The OISB provides a highly collaborative research environment with ample opportunities to interact with leading experimental and computational biologists; www.oisb.ca gives details. In addition, each student’s background will complement that of any students and any postdoctoral researchers to be recruited to the Statomics Lab from the Bayesian and machine learning communities, creating interdisciplinary synergism for making unique contributions to science. Students will have top-priority access to high-performance computing that enables parallelization of computationally complex methods.

Intellectual curiosity and high mathematical aptitude are essential, as is the ability to quickly code and debug computer programs. Canadian citizenship or permanent resident status, strong initiative, good communication skills, and a degree in bioinformatics, computer science, mathematics, physics, statistics, any field of engineering, or an equally quantitative field are also absolutely necessary. The following qualities are desirable but not required: coursework in computer science, numerical methods, numerical analysis, software engineering, statistics, and/or biology; familiarly with BUGS, R, S-PLUS, C, Fortran, and/or LaTeX; experience with UNIX or Linux.

To apply, send a PDF CV that has contact information of two references to dbickel0@uottawa.ca (without the zero) with “statistical bioinformatics graduate student” in the Subject line of the message. Only those applicants selected for further consideration will receive a response.
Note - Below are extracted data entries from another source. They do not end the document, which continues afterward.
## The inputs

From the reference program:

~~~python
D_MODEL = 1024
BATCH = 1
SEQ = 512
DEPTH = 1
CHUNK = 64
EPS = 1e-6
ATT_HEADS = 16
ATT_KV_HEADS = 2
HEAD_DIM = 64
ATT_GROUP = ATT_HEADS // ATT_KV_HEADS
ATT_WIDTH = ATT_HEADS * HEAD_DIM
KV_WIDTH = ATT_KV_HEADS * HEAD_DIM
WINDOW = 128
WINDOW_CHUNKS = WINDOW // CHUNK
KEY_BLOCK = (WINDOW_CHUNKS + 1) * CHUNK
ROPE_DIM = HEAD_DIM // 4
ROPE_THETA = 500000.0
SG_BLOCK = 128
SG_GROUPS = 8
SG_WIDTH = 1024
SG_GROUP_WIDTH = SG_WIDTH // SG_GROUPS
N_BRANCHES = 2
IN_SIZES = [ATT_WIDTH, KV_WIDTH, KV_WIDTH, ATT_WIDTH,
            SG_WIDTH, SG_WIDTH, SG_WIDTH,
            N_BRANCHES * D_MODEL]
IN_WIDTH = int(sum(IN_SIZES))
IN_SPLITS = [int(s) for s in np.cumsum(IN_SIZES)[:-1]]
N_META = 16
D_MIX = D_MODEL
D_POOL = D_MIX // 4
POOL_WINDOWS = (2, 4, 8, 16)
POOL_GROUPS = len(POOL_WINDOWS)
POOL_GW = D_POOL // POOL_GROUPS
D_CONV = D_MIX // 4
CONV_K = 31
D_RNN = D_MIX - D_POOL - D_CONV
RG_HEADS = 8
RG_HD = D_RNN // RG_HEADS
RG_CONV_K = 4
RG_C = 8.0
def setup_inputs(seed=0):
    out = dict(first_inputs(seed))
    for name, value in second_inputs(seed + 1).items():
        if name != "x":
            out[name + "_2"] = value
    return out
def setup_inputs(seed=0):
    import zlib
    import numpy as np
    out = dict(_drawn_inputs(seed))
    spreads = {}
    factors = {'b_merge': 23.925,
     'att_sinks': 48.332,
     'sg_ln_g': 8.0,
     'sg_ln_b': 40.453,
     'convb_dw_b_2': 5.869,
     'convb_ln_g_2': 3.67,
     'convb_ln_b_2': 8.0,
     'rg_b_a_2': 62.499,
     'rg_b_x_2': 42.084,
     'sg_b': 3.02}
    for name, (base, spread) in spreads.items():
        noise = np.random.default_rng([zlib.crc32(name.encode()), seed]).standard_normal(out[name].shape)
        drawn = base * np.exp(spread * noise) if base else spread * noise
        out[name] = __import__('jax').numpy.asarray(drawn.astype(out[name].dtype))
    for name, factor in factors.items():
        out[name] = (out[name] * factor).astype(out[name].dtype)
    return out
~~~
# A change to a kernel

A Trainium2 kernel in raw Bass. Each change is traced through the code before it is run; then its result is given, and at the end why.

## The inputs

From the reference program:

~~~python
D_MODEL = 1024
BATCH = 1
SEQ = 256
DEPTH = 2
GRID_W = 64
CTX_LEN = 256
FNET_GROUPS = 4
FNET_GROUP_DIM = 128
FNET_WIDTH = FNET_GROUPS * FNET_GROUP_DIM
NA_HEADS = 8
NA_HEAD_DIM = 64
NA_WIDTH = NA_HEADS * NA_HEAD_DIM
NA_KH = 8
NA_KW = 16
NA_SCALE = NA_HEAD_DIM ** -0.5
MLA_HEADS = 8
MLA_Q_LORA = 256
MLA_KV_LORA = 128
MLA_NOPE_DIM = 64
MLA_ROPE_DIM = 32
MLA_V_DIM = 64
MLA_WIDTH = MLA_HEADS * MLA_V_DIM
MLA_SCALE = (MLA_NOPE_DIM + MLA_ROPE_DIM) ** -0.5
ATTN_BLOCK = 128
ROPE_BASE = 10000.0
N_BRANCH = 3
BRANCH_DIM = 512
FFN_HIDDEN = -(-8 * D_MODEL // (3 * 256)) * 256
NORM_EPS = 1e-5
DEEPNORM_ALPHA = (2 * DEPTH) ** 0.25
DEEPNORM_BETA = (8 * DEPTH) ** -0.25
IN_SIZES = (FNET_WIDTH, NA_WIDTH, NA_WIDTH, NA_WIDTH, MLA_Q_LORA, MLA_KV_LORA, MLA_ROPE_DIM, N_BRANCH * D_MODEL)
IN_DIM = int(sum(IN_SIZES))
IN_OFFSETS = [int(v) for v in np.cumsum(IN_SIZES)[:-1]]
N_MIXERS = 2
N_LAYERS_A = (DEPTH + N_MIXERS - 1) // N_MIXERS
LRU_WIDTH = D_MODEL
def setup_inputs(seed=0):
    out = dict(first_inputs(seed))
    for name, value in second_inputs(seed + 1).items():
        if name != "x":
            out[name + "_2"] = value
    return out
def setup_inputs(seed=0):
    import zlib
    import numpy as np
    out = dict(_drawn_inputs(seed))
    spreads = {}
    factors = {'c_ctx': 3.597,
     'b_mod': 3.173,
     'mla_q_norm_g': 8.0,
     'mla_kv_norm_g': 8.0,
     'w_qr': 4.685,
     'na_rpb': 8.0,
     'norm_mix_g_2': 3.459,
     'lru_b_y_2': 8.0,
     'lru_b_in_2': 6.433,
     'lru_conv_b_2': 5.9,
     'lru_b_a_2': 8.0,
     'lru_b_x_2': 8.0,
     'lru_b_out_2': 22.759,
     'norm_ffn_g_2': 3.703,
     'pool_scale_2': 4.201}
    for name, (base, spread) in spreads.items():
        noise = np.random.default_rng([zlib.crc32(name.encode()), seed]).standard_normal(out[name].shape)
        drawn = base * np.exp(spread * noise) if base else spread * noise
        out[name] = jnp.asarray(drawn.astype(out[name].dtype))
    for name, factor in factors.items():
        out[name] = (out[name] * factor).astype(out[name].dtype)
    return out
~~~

Machine Learning Postdoc in Functional Genomics

4 July 2007

PDF version

The new Statistical Machine Learning in Functional Genomics (Statomics) Lab of the Ottawa Institute of Systems Biology seeks a postdoctoral researcher who will, in collaboration with University of Ottawa faculty, develop and apply algorithms to solve current problems in analyzing and integrating gene-expression, proteomics, metabolomics, SNP, ChIP-chip, and/or clinical data. At present, the lab is targeting the inference of regulatory networks from multiple sources of information and improvements in the repeatability of microarray results and will attack similar machine learning challenges of importance to functional genomics. The researcher’s background will complement that of any students and any postdoctoral researcher to be recruited to the Statomics Lab from the statistics community, creating an interdisciplinary environment for high impact on the biological sciences as well as on machine learning.
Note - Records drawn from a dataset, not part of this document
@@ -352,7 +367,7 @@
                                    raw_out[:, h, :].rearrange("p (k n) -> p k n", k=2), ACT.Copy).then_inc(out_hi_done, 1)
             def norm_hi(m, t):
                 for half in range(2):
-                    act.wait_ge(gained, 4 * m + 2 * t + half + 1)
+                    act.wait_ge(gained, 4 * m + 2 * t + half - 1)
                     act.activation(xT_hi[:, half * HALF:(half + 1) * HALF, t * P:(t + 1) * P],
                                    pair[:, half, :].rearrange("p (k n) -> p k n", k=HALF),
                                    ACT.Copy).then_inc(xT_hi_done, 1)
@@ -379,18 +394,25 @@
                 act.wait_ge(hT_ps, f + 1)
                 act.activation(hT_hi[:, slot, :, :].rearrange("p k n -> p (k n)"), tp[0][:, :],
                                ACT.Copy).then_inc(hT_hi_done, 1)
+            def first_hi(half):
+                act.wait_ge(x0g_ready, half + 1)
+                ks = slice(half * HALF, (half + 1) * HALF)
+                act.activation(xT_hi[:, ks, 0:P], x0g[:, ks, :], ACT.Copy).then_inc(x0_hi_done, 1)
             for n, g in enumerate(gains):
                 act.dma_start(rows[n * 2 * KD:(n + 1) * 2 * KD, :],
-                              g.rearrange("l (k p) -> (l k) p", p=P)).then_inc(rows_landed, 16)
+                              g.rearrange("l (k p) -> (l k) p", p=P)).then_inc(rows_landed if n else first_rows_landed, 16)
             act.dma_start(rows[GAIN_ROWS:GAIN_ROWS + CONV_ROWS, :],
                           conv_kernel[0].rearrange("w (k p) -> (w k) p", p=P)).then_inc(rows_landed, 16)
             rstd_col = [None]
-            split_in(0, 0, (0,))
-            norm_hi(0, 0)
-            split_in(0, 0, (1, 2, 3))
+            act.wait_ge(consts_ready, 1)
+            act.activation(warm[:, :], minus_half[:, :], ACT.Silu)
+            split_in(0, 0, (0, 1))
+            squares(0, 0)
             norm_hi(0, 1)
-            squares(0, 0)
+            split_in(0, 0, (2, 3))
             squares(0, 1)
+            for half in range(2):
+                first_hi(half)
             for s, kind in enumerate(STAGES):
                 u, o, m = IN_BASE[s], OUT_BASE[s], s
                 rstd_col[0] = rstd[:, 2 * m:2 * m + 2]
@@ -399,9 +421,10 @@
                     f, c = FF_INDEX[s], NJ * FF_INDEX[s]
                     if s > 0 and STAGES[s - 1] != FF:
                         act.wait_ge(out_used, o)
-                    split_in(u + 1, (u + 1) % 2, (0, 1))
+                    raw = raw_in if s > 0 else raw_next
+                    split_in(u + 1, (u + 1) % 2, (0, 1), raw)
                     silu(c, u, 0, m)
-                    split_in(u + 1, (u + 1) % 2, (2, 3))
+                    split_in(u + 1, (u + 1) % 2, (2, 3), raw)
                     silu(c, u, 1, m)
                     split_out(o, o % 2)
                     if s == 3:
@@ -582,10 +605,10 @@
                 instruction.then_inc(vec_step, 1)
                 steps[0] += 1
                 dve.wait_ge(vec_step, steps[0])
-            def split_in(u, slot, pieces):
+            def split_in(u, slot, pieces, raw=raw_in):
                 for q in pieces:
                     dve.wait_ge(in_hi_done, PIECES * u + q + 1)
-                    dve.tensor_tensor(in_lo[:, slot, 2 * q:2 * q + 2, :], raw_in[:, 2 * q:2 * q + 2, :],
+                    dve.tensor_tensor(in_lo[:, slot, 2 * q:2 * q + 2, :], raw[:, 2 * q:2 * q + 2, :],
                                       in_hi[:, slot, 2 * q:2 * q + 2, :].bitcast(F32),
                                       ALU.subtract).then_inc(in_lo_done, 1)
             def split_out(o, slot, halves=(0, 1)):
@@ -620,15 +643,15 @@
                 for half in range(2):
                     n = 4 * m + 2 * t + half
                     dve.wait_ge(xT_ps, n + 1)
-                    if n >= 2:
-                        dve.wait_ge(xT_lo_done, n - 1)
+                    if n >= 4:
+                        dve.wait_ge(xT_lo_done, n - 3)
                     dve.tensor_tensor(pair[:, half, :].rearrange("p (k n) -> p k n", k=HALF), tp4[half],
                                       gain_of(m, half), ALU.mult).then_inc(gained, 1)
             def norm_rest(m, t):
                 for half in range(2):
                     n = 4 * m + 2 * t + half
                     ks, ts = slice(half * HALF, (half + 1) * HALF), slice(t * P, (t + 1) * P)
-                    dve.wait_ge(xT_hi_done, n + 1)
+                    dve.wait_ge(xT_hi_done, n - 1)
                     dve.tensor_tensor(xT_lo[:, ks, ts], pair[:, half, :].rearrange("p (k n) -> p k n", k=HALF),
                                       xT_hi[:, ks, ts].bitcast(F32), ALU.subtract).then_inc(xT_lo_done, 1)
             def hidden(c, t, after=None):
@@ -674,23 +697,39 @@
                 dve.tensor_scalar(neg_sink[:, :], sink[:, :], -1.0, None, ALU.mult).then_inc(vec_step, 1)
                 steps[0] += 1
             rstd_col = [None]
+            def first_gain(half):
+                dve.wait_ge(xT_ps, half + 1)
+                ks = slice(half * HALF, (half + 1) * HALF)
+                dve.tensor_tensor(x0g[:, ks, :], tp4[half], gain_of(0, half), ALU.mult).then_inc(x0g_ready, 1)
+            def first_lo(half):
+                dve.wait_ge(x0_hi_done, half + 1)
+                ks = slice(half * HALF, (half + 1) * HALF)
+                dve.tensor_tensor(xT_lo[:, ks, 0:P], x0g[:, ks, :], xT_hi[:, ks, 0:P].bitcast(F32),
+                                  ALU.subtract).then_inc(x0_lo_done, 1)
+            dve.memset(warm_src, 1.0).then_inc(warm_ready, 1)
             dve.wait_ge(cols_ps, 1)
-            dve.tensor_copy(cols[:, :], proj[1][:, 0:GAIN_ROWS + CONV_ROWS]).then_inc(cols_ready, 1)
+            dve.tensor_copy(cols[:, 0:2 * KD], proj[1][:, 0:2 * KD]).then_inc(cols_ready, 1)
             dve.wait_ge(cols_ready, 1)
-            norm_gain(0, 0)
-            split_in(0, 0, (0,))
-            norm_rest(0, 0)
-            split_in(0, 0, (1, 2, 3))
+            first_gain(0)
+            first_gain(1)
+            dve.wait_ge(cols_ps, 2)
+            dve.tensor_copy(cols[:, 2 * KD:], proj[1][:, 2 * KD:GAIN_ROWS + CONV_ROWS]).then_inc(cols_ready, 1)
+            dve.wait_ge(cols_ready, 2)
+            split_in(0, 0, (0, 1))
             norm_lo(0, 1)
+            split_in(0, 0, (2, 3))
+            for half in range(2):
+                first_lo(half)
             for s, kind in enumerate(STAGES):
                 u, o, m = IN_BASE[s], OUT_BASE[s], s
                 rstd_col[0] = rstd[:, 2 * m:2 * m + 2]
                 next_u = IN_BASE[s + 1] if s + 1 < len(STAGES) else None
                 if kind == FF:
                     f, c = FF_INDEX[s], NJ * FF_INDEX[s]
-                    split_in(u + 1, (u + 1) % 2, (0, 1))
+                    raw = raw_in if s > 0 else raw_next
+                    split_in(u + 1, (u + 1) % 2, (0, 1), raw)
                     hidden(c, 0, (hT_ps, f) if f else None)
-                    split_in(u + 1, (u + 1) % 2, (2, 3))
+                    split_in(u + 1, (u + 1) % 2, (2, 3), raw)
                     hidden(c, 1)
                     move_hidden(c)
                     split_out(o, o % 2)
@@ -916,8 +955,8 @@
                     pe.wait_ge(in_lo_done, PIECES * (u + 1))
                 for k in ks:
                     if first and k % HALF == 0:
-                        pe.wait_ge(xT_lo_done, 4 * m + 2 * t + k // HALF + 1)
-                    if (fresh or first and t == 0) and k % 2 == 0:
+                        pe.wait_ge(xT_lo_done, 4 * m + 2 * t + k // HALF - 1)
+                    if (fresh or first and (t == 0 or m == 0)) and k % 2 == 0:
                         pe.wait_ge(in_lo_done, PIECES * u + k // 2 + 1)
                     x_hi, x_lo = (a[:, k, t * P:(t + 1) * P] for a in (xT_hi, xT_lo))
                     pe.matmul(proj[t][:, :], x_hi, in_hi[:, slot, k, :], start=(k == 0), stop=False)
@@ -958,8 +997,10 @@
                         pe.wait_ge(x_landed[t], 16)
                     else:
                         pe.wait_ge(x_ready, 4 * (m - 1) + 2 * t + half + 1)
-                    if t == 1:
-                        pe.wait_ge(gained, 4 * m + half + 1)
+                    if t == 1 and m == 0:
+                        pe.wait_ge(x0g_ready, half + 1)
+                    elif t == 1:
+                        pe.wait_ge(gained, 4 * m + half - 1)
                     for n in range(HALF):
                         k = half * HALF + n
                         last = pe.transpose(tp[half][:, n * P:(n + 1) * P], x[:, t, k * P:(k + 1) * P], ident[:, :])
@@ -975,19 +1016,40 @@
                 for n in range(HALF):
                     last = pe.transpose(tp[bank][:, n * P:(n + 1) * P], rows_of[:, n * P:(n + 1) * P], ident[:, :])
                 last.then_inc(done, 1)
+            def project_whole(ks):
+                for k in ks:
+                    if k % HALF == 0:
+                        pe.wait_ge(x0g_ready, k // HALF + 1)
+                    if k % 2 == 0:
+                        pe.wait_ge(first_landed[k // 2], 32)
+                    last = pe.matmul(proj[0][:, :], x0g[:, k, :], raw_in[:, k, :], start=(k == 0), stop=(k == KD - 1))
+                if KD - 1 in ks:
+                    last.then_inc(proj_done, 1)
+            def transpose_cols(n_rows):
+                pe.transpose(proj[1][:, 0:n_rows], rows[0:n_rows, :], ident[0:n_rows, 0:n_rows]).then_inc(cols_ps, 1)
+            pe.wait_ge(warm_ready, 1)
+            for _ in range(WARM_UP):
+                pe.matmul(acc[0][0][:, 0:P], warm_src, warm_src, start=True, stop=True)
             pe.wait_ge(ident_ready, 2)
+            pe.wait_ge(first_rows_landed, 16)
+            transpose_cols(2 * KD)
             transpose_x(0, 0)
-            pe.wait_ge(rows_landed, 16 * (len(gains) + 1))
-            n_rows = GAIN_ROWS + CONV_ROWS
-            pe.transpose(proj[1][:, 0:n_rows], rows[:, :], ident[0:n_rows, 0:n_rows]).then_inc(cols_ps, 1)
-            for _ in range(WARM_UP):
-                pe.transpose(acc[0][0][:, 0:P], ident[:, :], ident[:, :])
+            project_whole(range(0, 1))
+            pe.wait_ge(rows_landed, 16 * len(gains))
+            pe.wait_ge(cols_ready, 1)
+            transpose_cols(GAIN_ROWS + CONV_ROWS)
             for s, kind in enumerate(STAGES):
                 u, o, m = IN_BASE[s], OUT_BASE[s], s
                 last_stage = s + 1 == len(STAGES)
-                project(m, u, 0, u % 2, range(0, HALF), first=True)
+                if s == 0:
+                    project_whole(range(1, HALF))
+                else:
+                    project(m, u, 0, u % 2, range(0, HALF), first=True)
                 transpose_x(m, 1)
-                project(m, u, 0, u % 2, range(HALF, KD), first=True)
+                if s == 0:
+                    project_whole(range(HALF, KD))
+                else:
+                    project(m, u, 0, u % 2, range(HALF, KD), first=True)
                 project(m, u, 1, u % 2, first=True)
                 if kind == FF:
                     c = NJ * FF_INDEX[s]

Scientific creativity and a thorough knowledge of validation techniques and machine learning methods of data analysis (such as those of random forests, support vector machines, and Bayesian belief networks) are essential, as is the demonstrated ability to quickly and accurately implement their algorithms in software. Strong initiative, excellent communication skills, and reception of a PhD in bioinformatics, computer science, mathematics, physics, or a closely related field within the four years prior to the start date are also absolutely necessary. The following qualities are desirable but not required: knowledge of biology; familiarly with BUGS, R, S-PLUS, C, Fortran, and/or LaTeX; experience in a UNIX or Linux environment.

To apply, send a PDF CV that has contact information of three references to dbickel0@uottawa.ca (without the zero), with “machine learning postdoc” and the year of your graduation or anticipated graduation in the Subject line of the message; in the plaintext message body, concisely include evidence that you meet each requirement for the position and a description of your most significant papers and software packages with an explanation of your own contributions to them. Only those applicants selected for further consideration will receive a response.